_EXERCISE BRIEF_: Across the entries below, work out how many lines contain "block". Please give the number only.

*** DATA SUPPLIED Section Begins ***

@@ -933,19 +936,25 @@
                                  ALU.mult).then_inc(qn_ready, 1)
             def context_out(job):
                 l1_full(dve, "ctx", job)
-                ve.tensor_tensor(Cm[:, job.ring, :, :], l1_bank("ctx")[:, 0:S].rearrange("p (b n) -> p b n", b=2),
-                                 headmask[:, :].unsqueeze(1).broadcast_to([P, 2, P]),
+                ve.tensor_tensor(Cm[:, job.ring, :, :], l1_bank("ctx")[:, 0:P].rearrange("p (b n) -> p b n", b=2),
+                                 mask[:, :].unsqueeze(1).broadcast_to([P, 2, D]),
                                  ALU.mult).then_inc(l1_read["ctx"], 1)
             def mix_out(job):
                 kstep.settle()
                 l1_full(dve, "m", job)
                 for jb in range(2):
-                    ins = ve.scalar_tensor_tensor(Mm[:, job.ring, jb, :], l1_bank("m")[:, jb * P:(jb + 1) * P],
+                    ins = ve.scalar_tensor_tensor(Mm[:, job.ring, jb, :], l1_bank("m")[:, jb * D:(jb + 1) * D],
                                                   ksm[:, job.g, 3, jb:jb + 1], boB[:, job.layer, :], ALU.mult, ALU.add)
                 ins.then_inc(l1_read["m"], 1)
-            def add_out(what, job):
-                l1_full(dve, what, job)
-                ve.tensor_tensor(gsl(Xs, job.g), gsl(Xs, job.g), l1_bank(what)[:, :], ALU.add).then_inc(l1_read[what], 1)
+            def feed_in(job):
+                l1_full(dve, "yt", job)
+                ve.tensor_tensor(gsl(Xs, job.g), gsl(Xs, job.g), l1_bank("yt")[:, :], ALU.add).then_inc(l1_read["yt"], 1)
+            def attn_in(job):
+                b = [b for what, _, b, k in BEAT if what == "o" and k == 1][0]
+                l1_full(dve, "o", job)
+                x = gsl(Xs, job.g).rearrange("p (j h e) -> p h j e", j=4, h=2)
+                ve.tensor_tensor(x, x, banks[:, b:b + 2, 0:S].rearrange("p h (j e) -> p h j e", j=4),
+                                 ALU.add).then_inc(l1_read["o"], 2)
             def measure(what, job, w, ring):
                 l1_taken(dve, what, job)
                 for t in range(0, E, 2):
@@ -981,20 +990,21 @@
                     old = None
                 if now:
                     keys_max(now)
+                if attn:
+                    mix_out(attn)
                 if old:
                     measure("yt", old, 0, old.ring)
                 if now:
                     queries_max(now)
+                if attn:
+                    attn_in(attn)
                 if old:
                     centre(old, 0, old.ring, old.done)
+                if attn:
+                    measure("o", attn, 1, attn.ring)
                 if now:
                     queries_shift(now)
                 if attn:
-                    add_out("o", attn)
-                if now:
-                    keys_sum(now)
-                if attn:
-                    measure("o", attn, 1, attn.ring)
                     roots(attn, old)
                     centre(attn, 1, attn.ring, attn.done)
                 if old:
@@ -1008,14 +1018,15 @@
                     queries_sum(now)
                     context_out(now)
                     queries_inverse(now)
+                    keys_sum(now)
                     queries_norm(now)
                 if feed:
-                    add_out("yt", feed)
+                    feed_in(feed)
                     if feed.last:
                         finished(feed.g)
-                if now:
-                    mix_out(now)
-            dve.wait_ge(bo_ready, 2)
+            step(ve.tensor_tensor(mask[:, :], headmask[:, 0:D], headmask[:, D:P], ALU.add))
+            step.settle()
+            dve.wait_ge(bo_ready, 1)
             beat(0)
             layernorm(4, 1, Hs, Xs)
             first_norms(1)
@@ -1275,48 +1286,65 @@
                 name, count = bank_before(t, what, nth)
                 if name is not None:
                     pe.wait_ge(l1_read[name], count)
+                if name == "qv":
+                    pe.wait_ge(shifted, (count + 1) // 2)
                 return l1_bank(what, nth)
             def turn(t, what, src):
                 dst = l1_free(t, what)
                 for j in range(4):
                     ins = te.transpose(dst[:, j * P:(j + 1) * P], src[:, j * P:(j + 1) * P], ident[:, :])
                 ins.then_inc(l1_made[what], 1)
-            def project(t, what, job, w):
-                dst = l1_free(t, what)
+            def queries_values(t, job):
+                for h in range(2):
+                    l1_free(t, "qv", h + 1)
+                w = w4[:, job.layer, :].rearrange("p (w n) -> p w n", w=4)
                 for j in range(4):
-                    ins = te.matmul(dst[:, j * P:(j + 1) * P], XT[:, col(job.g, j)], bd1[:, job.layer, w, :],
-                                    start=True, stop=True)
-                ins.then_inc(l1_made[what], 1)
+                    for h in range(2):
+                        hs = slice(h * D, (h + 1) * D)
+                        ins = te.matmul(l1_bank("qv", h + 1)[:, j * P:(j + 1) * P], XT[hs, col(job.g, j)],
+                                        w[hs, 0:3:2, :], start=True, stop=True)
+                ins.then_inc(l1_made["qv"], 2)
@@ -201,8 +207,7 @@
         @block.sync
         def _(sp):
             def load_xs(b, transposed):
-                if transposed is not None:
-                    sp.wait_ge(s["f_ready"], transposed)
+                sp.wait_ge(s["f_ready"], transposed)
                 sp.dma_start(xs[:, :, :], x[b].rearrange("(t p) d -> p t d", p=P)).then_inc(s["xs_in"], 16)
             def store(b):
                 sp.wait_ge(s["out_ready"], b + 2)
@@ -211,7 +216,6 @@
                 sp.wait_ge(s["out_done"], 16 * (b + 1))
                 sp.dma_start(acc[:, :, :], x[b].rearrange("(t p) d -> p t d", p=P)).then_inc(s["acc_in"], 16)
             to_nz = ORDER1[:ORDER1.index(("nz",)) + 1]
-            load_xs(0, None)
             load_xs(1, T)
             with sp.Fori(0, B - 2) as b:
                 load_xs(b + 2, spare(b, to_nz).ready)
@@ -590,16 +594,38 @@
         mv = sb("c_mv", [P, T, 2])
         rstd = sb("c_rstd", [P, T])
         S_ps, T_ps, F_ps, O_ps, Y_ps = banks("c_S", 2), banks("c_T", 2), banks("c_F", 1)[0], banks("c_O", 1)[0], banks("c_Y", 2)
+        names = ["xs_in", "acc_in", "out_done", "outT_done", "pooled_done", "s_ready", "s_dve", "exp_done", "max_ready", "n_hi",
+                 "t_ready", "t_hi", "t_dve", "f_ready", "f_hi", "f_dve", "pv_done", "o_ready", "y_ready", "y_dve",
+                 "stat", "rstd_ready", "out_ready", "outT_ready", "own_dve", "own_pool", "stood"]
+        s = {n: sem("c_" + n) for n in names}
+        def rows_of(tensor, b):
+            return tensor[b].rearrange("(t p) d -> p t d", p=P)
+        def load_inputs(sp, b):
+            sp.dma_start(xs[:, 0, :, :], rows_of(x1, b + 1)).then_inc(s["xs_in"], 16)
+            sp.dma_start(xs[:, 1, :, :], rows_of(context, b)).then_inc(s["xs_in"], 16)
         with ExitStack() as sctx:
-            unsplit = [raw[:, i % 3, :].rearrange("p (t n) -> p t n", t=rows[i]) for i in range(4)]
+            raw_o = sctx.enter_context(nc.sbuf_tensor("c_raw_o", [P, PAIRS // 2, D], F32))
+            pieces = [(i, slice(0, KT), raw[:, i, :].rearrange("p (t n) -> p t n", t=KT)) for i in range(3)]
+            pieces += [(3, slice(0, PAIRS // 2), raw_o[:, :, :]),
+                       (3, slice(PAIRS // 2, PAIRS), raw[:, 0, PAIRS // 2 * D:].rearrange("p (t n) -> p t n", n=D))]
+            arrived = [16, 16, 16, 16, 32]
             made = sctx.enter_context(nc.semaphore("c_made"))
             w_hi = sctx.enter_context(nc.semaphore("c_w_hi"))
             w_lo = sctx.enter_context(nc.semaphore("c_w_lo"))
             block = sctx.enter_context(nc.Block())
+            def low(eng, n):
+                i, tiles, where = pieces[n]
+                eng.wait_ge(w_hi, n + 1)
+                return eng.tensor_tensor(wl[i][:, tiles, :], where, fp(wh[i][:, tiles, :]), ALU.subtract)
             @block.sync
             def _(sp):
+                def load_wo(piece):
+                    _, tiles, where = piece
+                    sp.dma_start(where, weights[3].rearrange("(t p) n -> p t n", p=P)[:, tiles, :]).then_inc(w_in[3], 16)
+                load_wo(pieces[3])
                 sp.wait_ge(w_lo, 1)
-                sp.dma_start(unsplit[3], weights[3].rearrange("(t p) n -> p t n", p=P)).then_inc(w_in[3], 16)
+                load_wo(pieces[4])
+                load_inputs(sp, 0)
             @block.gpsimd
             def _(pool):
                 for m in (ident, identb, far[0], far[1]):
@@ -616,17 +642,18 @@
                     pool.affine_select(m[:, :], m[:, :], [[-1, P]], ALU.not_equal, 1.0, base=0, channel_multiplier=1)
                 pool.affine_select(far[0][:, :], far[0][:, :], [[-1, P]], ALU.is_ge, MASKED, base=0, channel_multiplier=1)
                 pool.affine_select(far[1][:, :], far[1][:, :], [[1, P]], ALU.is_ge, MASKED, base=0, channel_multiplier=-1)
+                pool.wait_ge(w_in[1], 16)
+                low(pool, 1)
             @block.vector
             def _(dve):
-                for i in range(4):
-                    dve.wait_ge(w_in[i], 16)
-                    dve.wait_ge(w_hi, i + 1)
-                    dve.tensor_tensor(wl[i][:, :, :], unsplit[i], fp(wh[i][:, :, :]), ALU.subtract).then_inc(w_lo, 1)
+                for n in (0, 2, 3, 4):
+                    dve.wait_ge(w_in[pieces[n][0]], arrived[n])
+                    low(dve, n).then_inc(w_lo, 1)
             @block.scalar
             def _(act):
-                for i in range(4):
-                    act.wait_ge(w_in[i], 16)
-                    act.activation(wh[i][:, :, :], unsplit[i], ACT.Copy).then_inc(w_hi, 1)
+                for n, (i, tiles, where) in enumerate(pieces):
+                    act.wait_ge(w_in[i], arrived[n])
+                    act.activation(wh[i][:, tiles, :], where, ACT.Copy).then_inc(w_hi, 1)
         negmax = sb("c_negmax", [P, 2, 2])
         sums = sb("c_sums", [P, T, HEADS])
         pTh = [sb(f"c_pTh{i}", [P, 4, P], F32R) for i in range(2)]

*** DATA SUPPLIED Section Ends ***

_TASK SOLUTION_: 6